The k-means analysis requires a user determined value (k) representing the
number of expected gene groupings or clusters. k number of cluster centers, or centroids, are
randomly generated on a two-dimensional representation of expression difference between two
groups of samples (Somogyi, 1999). Each iteration of the analysis assigns all gene profiles to
their closest centroid. The location of each centroid is then recalculated based on all the
assigned gene profiles to a position that minimizes the distance between all the profiles. Using
the recalculated centroids, gene profiles are reassigned to their new closest centroid. The
process is repeated until all genes are contained within the cluster defined by their closest
centroid. It is recommended that k approximate the number of conditions or variables being
tested (Figure 6B).
Page 4 of 4
Clarke and Zhu, Microarray data analysis
SOM. The SOM analysis requires a user determined number of rows and columns to
create a grid of cluster centers, called nodes, overlaid on a two-dimensional representation of
expression difference between samples (Tamayo et al., 1999). Each iteration of the SOM
analysis samples every gene individually and moves the closest node towards that gene. All
neighboring nodes connected on the grid to the moving node are also moved towards that gene
depending on their distance from the moving node. The process continues until the coordinates
of the nodes no longer change with each iteration. The analysis provides value in that each
node is defined by it’s relation to neighboring nodes. Consequently, each gene cluster has a
measure of similarity to related gene clusters. The SOM can be represented as linked groups of
similar genes or can be used as a weighted value for a Hierarchical cluster (Figure 6C).
PCA.
Not a true clustering method, Principal Component Analysis (PCA) is a
decomposition technique that reduces data into major themes or trends known as components
(Jolliffe, 2002). Each component, also called an eigenvector, contains those expression profile
patterns that account for a portion of the variability within the entire dataset. The 1st component
accounts for the most variation, the 2nd component for the second most variation and so forth.

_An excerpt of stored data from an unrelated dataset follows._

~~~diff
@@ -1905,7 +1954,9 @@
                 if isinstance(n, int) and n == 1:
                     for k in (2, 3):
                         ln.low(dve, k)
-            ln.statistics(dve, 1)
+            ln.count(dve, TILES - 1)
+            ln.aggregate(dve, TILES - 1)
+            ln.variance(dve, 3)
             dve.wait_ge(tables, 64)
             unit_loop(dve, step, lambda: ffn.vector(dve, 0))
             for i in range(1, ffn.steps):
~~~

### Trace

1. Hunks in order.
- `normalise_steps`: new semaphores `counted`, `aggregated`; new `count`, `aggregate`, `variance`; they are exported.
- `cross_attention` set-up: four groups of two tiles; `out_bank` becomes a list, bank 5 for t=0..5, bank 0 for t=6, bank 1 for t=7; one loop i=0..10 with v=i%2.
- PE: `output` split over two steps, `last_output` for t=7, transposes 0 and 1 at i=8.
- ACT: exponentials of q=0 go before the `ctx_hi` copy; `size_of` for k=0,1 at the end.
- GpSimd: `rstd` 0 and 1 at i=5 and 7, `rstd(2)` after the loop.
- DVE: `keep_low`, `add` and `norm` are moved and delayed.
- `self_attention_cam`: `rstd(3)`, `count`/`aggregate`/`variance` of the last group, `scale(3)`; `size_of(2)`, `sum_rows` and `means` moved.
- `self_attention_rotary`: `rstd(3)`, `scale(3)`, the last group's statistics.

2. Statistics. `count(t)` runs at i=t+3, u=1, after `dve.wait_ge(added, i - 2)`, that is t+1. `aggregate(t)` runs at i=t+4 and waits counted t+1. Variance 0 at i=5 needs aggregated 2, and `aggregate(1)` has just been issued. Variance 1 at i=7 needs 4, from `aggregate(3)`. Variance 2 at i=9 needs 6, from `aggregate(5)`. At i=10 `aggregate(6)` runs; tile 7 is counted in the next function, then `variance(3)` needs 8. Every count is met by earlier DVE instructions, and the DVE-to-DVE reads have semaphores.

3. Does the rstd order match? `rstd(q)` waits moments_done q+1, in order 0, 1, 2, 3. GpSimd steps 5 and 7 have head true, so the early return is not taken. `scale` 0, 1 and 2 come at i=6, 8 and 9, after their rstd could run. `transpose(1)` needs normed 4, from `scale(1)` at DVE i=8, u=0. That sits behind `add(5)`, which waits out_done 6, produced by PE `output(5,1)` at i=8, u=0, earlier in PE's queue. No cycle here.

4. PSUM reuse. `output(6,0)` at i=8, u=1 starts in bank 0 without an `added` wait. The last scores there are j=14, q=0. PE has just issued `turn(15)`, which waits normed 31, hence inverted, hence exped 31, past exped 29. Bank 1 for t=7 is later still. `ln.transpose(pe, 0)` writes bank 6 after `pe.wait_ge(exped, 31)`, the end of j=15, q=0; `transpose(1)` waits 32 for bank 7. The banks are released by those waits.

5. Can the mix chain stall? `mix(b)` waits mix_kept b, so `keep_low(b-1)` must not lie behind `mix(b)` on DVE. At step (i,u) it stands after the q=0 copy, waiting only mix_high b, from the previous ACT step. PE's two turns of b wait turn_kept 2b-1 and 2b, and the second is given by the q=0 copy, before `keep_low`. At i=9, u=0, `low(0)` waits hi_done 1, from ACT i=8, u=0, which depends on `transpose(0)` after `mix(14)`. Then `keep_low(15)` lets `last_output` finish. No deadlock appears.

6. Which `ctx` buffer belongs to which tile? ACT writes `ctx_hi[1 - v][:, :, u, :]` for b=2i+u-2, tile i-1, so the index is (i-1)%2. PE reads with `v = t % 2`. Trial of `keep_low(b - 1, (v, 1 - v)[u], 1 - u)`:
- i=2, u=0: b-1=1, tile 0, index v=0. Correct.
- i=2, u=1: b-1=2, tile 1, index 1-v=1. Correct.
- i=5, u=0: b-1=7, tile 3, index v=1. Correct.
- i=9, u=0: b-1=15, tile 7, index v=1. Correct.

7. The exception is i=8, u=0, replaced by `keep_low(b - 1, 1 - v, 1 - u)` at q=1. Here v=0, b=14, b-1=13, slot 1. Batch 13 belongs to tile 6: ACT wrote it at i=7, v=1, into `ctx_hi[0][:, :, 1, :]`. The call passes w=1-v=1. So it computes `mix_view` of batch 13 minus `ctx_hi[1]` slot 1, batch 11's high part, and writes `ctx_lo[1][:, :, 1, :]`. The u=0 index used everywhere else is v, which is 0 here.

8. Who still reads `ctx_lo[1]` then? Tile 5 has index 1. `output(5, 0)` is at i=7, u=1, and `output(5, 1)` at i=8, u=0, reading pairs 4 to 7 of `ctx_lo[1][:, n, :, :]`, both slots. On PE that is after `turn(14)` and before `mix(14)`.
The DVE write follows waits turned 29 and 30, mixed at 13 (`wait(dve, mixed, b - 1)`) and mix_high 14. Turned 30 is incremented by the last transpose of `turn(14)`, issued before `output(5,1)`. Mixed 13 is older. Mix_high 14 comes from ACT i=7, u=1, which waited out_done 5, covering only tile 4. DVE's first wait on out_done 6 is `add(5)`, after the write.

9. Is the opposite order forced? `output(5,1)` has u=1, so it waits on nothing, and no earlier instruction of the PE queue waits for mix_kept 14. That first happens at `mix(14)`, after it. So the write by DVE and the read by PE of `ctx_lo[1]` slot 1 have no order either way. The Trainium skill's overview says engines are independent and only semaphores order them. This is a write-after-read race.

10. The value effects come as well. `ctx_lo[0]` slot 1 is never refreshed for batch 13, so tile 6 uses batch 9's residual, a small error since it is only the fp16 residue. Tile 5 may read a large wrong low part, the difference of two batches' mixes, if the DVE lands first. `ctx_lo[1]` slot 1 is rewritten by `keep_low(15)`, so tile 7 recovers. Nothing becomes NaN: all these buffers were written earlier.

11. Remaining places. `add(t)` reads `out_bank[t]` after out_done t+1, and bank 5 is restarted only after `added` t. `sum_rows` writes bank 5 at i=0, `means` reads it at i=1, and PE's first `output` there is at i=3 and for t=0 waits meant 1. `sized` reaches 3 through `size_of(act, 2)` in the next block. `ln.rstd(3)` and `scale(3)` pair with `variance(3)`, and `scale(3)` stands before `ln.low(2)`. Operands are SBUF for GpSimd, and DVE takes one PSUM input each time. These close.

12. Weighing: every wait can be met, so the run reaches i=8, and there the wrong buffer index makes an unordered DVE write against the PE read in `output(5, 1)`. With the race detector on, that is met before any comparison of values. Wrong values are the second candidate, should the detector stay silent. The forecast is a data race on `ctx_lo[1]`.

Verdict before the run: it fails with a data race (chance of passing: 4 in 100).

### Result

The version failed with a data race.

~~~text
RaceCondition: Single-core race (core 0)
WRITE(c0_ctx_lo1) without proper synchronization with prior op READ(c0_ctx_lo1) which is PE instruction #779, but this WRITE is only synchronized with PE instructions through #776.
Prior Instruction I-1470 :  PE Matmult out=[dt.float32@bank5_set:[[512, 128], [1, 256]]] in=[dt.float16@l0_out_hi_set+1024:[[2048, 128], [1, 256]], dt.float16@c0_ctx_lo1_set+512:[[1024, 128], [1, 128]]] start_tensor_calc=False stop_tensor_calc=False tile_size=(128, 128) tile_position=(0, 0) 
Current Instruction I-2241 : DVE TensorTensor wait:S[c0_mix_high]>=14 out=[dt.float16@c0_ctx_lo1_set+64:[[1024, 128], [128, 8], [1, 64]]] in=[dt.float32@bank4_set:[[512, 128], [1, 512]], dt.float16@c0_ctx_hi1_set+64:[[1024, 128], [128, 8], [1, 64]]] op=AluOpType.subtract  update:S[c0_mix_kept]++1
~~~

For example, from a standard plant microarray experiment the 1st component might be the
expression pattern that best describe the variation between leaf and root; followed by genotype,
followed by developmental stage, followed by experimental treatment and so on. It can be used
to help find the expression pattern that best describes the experimental conditions being studied
or filter sources of unwanted variation (Figure 6D).